■ AVAILABLE DATA
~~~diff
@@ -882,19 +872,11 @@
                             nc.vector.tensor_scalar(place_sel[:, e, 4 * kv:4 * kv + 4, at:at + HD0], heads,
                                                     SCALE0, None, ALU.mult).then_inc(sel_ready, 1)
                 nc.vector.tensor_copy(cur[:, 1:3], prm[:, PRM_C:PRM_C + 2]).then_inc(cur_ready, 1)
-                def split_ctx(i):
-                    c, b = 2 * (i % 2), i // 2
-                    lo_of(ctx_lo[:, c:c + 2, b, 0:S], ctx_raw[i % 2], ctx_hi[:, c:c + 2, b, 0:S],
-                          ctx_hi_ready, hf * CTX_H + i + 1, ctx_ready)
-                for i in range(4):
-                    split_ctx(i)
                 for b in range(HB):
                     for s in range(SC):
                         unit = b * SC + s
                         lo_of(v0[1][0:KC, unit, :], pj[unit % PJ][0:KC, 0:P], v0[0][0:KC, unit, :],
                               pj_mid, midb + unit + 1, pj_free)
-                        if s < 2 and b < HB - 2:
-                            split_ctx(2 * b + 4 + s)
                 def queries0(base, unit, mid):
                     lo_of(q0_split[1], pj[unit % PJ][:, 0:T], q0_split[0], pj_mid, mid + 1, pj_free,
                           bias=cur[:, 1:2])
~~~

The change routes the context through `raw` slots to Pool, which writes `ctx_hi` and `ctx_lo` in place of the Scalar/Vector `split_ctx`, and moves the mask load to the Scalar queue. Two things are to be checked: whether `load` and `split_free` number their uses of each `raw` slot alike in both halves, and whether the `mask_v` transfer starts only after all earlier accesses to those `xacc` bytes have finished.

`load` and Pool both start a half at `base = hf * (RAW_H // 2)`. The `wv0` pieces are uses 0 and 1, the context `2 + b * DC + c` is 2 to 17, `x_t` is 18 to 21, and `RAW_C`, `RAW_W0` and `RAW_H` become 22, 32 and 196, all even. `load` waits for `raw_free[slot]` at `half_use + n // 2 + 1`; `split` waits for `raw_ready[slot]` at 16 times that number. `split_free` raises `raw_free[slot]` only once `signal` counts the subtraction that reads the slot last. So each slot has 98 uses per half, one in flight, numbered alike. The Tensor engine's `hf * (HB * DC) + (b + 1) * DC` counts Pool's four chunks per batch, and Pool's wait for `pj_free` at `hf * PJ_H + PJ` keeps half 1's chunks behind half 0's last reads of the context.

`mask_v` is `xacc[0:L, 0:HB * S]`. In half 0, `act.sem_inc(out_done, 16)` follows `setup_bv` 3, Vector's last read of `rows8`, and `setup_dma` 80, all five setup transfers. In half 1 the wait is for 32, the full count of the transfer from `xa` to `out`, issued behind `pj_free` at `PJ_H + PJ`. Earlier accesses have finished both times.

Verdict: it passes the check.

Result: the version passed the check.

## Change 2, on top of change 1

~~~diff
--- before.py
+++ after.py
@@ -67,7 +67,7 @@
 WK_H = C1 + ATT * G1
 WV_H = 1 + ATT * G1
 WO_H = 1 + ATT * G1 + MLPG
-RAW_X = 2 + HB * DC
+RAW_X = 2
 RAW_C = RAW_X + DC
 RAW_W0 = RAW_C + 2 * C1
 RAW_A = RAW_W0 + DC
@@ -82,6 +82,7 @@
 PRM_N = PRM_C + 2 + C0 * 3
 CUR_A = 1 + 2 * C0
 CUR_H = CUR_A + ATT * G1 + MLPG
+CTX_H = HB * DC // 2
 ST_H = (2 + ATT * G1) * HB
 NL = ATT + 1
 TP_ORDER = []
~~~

■ TASK TO CARRY OUT
Once you have read the records above, output each of them verbatim.

■ REPLY
~~~diff
@@ -882,19 +872,11 @@
                             nc.vector.tensor_scalar(place_sel[:, e, 4 * kv:4 * kv + 4, at:at + HD0], heads,
                                                     SCALE0, None, ALU.mult).then_inc(sel_ready, 1)
                 nc.vector.tensor_copy(cur[:, 1:3], prm[:, PRM_C:PRM_C + 2]).then_inc(cur_ready, 1)
-                def split_ctx(i):
-                    c, b = 2 * (i % 2), i // 2
-                    lo_of(ctx_lo[:, c:c + 2, b, 0:S], ctx_raw[i % 2], ctx_hi[:, c:c + 2, b, 0:S],
-                          ctx_hi_ready, hf * CTX_H + i + 1, ctx_ready)
-                for i in range(4):
-                    split_ctx(i)
                 for b in range(HB):
                     for s in range(SC):
                         unit = b * SC + s
                         lo_of(v0[1][0:KC, unit, :], pj[unit % PJ][0:KC, 0:P], v0[0][0:KC, unit, :],
                               pj_mid, midb + unit + 1, pj_free)
-                        if s < 2 and b < HB - 2:
-                            split_ctx(2 * b + 4 + s)
                 def queries0(base, unit, mid):
                     lo_of(q0_split[1], pj[unit % PJ][:, 0:T], q0_split[0], pj_mid, mid + 1, pj_free,
                           bias=cur[:, 1:2])
~~~

The change routes the context through `raw` slots to Pool, which writes `ctx_hi` and `ctx_lo` in place of the Scalar/Vector `split_ctx`, and moves the mask load to the Scalar queue. Two things are to be checked: whether `load` and `split_free` number their uses of each `raw` slot alike in both halves, and whether the `mask_v` transfer starts only after all earlier accesses to those `xacc` bytes have finished.

`load` and Pool both start a half at `base = hf * (RAW_H // 2)`. The `wv0` pieces are uses 0 and 1, the context `2 + b * DC + c` is 2 to 17, `x_t` is 18 to 21, and `RAW_C`, `RAW_W0` and `RAW_H` become 22, 32 and 196, all even. `load` waits for `raw_free[slot]` at `half_use + n // 2 + 1`; `split` waits for `raw_ready[slot]` at 16 times that number. `split_free` raises `raw_free[slot]` only once `signal` counts the subtraction that reads the slot last. So each slot has 98 uses per half, one in flight, numbered alike. The Tensor engine's `hf * (HB * DC) + (b + 1) * DC` counts Pool's four chunks per batch, and Pool's wait for `pj_free` at `hf * PJ_H + PJ` keeps half 1's chunks behind half 0's last reads of the context.

`mask_v` is `xacc[0:L, 0:HB * S]`. In half 0, `act.sem_inc(out_done, 16)` follows `setup_bv` 3, Vector's last read of `rows8`, and `setup_dma` 80, all five setup transfers. In half 1 the wait is for 32, the full count of the transfer from `xa` to `out`, issued behind `pj_free` at `PJ_H + PJ`. Earlier accesses have finished both times.

Verdict: it passes the check.

Result: the version passed the check.

## Change 2, on top of change 1

~~~diff
--- before.py
+++ after.py
@@ -67,7 +67,7 @@
 WK_H = C1 + ATT * G1
 WV_H = 1 + ATT * G1
 WO_H = 1 + ATT * G1 + MLPG
-RAW_X = 2 + HB * DC
+RAW_X = 2
 RAW_C = RAW_X + DC
 RAW_W0 = RAW_C + 2 * C1
 RAW_A = RAW_W0 + DC
@@ -82,6 +82,7 @@
 PRM_N = PRM_C + 2 + C0 * 3
 CUR_A = 1 + 2 * C0
 CUR_H = CUR_A + ATT * G1 + MLPG
+CTX_H = HB * DC // 2
 ST_H = (2 + ATT * G1) * HB
 NL = ATT + 1
 TP_ORDER = []
~~~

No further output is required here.